Glad you’re into saving seeds @OlManHenry ! Seeds are life. My wife and I collect tons of native seeds all over our region. We grow them for restorations so having a local ecotype is what we’re looking for. We actually have a seed vault, and provide native seed to
https://www.thebuffaloseedcompany.com/

Like mentioned previously, native means “to your region”, and cultivars, or nativars I’ve heard them called should generally be avoided too. They will throw off pollinators. There’s many obligate pollinators that need our help, not just the generalists that will go for the selected for, “red” yarrow. You can find info on plants and if they are native to your area, naturalized (not native, but has been there long enough it’s not an issue), or invasive, at the USDA plant site. They recently added county specific search, rather than just state wide. USDA Plants Database

Collecting natives is fun, and it happens all year long.

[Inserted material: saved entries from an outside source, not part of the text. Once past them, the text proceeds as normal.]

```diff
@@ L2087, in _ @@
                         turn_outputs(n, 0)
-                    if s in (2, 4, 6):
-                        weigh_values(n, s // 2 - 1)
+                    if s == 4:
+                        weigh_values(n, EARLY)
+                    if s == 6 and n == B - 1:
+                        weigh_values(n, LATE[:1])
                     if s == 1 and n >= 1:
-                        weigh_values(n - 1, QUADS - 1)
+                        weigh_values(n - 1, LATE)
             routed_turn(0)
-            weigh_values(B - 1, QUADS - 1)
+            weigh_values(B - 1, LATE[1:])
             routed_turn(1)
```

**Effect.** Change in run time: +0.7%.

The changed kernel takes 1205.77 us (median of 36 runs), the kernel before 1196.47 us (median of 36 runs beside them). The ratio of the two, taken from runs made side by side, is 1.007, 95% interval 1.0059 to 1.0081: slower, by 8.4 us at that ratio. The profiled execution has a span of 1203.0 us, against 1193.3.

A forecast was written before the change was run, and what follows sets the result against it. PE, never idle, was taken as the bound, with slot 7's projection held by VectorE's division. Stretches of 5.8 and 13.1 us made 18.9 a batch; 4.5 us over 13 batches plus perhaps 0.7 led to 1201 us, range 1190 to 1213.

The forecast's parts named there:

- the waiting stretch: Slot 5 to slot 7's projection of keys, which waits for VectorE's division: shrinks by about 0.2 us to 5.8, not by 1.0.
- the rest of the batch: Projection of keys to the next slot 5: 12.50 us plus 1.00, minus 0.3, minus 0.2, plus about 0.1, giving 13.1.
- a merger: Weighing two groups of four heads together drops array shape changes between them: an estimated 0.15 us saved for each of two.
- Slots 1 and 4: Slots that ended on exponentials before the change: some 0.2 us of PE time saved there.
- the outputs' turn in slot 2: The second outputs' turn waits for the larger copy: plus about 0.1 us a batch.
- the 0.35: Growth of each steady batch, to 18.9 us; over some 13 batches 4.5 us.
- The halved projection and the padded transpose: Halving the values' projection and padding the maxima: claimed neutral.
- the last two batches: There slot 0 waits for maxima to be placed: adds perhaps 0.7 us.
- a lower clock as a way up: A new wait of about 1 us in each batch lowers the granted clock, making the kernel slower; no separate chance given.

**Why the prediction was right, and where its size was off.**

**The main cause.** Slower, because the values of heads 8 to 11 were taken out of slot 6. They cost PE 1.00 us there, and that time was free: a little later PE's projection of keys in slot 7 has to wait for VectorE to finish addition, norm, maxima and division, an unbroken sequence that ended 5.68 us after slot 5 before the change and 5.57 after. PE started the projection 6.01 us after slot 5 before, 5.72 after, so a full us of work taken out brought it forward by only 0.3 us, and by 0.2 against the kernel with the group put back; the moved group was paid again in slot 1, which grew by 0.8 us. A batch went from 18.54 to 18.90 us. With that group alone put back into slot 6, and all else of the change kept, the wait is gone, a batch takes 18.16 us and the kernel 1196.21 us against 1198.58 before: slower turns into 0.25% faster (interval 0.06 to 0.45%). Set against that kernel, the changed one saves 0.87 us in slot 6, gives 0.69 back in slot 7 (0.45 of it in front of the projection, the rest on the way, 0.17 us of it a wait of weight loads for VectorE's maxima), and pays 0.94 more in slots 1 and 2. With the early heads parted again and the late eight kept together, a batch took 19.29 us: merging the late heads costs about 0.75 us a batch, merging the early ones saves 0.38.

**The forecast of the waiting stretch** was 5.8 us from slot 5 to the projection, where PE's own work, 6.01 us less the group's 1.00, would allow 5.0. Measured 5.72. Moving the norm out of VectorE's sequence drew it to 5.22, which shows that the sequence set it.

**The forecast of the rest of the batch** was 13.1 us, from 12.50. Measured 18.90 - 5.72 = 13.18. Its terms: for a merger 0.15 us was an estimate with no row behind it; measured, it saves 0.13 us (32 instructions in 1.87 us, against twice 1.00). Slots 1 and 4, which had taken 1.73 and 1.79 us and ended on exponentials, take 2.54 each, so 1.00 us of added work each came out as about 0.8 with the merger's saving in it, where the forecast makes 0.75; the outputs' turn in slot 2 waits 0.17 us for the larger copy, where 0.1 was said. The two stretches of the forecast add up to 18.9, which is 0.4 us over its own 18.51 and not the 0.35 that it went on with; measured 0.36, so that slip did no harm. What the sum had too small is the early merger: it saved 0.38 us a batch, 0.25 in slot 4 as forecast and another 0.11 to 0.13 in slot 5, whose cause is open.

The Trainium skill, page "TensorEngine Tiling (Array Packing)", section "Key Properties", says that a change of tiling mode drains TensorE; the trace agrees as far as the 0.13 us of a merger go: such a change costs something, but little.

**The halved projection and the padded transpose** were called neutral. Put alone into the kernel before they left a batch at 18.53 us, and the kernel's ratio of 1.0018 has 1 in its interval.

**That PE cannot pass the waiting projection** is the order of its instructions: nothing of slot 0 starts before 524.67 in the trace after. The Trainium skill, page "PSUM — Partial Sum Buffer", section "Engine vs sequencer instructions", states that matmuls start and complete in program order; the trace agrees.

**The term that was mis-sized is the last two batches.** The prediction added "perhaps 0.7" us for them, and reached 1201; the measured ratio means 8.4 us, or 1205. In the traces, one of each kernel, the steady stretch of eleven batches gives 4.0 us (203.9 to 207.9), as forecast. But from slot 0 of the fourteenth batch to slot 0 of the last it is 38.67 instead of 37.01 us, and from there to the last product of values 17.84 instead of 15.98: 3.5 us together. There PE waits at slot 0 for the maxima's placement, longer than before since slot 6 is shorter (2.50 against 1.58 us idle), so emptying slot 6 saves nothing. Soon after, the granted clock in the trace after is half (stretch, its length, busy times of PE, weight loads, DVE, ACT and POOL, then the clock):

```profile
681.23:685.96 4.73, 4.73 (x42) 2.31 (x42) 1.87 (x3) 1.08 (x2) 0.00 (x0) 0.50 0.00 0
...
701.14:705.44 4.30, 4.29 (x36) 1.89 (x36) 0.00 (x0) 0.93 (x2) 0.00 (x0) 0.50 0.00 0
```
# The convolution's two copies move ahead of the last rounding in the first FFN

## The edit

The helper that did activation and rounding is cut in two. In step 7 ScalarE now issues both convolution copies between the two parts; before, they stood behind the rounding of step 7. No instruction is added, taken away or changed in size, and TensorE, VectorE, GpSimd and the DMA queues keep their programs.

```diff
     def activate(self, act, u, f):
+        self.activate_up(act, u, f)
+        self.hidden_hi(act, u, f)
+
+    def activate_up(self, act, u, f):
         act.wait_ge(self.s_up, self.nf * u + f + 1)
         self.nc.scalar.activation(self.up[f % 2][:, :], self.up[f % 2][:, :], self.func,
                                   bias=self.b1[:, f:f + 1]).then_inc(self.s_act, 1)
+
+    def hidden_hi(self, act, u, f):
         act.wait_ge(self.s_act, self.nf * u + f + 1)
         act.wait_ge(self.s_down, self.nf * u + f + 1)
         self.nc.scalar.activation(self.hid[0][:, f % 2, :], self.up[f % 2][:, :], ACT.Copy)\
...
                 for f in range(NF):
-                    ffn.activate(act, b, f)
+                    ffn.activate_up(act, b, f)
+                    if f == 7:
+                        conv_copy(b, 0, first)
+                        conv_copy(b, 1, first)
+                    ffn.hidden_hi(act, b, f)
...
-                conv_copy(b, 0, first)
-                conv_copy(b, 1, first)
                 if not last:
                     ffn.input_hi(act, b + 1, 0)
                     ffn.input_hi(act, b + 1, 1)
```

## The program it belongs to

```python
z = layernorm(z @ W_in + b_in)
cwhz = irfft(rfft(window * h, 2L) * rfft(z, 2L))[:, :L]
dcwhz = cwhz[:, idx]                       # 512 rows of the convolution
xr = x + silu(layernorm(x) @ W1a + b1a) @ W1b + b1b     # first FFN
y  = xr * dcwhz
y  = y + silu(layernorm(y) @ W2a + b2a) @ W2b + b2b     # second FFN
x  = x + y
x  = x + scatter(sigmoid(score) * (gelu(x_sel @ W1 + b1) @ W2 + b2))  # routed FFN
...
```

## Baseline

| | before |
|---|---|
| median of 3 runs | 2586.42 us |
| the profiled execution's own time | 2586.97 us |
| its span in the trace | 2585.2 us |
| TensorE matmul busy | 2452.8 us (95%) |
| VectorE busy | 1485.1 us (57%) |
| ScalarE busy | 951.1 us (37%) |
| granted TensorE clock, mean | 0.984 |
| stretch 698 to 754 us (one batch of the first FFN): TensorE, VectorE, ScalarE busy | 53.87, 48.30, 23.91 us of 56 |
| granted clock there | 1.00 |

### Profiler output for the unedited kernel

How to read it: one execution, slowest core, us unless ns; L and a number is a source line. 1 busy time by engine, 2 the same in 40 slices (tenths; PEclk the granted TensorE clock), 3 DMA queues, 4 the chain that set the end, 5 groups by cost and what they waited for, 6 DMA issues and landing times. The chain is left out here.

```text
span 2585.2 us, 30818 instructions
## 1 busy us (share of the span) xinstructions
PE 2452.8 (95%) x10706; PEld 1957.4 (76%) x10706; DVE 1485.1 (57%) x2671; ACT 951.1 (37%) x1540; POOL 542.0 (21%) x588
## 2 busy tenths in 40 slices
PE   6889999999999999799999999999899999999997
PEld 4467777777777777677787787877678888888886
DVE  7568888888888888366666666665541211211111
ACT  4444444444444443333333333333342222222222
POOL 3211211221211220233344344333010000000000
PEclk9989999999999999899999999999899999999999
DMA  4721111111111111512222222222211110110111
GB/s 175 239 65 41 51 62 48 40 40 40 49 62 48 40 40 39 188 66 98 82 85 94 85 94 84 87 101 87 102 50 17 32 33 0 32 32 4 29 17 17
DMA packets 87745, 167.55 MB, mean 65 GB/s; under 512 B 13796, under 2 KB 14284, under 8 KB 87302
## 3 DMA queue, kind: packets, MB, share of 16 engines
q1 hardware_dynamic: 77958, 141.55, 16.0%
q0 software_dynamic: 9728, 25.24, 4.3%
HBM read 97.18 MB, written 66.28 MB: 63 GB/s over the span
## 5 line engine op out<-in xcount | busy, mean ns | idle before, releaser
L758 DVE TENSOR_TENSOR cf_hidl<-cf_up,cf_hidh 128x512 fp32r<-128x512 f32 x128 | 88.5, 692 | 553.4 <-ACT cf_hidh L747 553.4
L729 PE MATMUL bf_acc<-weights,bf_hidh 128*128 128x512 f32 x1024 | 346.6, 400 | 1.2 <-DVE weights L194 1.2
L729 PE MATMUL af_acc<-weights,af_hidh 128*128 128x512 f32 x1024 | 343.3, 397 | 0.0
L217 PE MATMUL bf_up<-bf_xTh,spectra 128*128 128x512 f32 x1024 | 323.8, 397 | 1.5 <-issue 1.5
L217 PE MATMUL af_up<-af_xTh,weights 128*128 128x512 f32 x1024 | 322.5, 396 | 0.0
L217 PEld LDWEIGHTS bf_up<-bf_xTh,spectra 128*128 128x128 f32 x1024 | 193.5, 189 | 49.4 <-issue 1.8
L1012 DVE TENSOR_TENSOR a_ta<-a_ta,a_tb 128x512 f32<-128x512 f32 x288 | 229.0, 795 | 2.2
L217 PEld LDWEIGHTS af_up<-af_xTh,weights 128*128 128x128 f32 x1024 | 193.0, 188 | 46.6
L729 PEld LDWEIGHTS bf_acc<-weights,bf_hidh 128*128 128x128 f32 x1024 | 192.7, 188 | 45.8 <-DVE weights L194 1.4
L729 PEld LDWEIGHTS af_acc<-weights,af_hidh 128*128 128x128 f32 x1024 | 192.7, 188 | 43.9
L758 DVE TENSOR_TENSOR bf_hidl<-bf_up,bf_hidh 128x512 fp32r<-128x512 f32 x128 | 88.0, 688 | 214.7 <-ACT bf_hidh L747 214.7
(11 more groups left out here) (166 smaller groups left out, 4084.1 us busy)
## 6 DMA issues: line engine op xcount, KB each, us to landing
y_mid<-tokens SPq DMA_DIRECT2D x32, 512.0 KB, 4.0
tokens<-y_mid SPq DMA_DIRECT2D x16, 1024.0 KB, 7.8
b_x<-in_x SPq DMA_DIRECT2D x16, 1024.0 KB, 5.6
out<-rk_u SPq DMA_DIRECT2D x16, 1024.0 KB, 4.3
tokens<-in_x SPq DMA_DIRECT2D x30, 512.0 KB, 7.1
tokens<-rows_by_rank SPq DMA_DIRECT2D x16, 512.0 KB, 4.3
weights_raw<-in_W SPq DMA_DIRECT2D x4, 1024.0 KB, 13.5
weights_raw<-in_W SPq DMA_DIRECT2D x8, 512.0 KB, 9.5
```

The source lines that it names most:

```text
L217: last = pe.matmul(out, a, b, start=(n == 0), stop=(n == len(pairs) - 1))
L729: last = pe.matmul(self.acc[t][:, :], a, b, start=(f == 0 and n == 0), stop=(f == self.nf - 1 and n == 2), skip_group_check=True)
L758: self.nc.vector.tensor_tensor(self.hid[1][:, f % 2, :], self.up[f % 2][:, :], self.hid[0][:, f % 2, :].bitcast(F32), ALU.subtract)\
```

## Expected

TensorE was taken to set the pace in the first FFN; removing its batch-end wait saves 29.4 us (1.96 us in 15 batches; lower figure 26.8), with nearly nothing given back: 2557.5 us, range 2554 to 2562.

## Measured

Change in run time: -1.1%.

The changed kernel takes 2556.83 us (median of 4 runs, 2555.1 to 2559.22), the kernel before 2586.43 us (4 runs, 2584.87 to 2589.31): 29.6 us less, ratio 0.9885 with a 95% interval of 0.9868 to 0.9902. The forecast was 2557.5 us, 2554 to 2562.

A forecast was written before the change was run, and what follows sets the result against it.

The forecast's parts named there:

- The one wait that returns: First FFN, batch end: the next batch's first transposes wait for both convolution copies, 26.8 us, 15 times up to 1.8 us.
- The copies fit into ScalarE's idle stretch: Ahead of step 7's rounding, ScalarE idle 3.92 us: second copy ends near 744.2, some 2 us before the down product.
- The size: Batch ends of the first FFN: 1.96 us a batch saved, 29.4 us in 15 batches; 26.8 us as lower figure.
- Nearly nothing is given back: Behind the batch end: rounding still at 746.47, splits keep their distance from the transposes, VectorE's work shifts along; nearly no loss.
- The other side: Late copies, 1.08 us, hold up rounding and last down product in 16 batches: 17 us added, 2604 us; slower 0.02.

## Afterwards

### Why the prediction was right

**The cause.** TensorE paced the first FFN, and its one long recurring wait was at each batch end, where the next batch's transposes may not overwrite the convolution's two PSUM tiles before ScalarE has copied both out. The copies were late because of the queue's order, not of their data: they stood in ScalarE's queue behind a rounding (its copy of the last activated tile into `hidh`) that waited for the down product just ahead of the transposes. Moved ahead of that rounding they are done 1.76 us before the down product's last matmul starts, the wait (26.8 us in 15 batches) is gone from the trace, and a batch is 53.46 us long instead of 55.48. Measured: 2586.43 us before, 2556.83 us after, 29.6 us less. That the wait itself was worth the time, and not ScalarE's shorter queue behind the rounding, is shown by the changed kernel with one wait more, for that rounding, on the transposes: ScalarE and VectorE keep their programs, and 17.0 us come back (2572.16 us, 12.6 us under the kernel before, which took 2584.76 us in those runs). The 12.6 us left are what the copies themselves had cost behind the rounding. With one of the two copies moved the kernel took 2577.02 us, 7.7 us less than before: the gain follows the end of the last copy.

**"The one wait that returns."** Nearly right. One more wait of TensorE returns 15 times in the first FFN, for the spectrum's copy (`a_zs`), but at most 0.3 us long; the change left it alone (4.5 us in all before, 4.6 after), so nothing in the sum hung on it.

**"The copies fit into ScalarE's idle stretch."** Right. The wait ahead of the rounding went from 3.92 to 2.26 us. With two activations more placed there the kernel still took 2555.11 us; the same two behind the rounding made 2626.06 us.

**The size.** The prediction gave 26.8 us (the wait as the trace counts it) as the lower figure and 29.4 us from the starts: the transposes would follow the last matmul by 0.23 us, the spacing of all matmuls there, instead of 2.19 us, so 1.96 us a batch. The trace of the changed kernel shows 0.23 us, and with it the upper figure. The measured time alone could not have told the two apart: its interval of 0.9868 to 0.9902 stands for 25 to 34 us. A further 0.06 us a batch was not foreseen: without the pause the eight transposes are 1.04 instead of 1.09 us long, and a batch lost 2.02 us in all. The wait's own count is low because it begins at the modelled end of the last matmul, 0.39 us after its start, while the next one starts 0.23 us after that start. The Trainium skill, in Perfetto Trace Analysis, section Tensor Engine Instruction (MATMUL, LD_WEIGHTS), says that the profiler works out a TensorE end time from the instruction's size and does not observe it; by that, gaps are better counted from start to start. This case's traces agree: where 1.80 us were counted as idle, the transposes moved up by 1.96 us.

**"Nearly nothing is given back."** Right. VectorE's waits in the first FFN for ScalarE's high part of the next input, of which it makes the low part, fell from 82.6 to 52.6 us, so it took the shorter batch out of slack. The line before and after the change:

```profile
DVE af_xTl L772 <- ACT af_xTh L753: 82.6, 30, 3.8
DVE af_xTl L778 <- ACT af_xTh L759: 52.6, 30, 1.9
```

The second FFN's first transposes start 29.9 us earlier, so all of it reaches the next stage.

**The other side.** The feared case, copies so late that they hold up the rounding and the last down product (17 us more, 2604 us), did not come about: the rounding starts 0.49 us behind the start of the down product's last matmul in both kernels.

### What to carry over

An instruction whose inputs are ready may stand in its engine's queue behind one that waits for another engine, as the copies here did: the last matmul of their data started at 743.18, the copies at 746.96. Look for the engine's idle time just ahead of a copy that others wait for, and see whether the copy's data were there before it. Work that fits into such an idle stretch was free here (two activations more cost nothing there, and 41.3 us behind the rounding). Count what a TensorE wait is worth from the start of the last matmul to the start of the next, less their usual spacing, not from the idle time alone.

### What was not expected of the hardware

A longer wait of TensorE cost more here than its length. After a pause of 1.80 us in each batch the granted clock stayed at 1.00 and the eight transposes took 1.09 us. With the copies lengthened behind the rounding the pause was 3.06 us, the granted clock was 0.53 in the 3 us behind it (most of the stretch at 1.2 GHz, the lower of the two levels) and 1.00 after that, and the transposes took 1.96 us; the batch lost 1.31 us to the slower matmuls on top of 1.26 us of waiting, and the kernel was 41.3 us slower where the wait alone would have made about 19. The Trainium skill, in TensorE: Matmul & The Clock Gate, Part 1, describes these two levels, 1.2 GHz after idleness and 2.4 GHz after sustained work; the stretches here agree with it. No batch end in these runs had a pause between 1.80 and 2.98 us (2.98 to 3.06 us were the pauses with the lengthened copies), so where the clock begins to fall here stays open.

Some of the first seeds we collect each year are from the pussytoes ← hilarious common name.
But an amazing plant that is an obligate host for the painted lady butterfly. I guess once you learn to love seeds, and you find out all the connections they have in the circle of life, it just makes it that much more magical that we can exist in this time of such great diversity. It’s dwindling more and more as we lose whole sections of land to invasives caused by absentee, and uninformed landowners, not to mention developments. We need to protect wild spaces, and collecting/saving/sharing native seeds can help.

Just found a new plant on my land today! Humped bladderwort.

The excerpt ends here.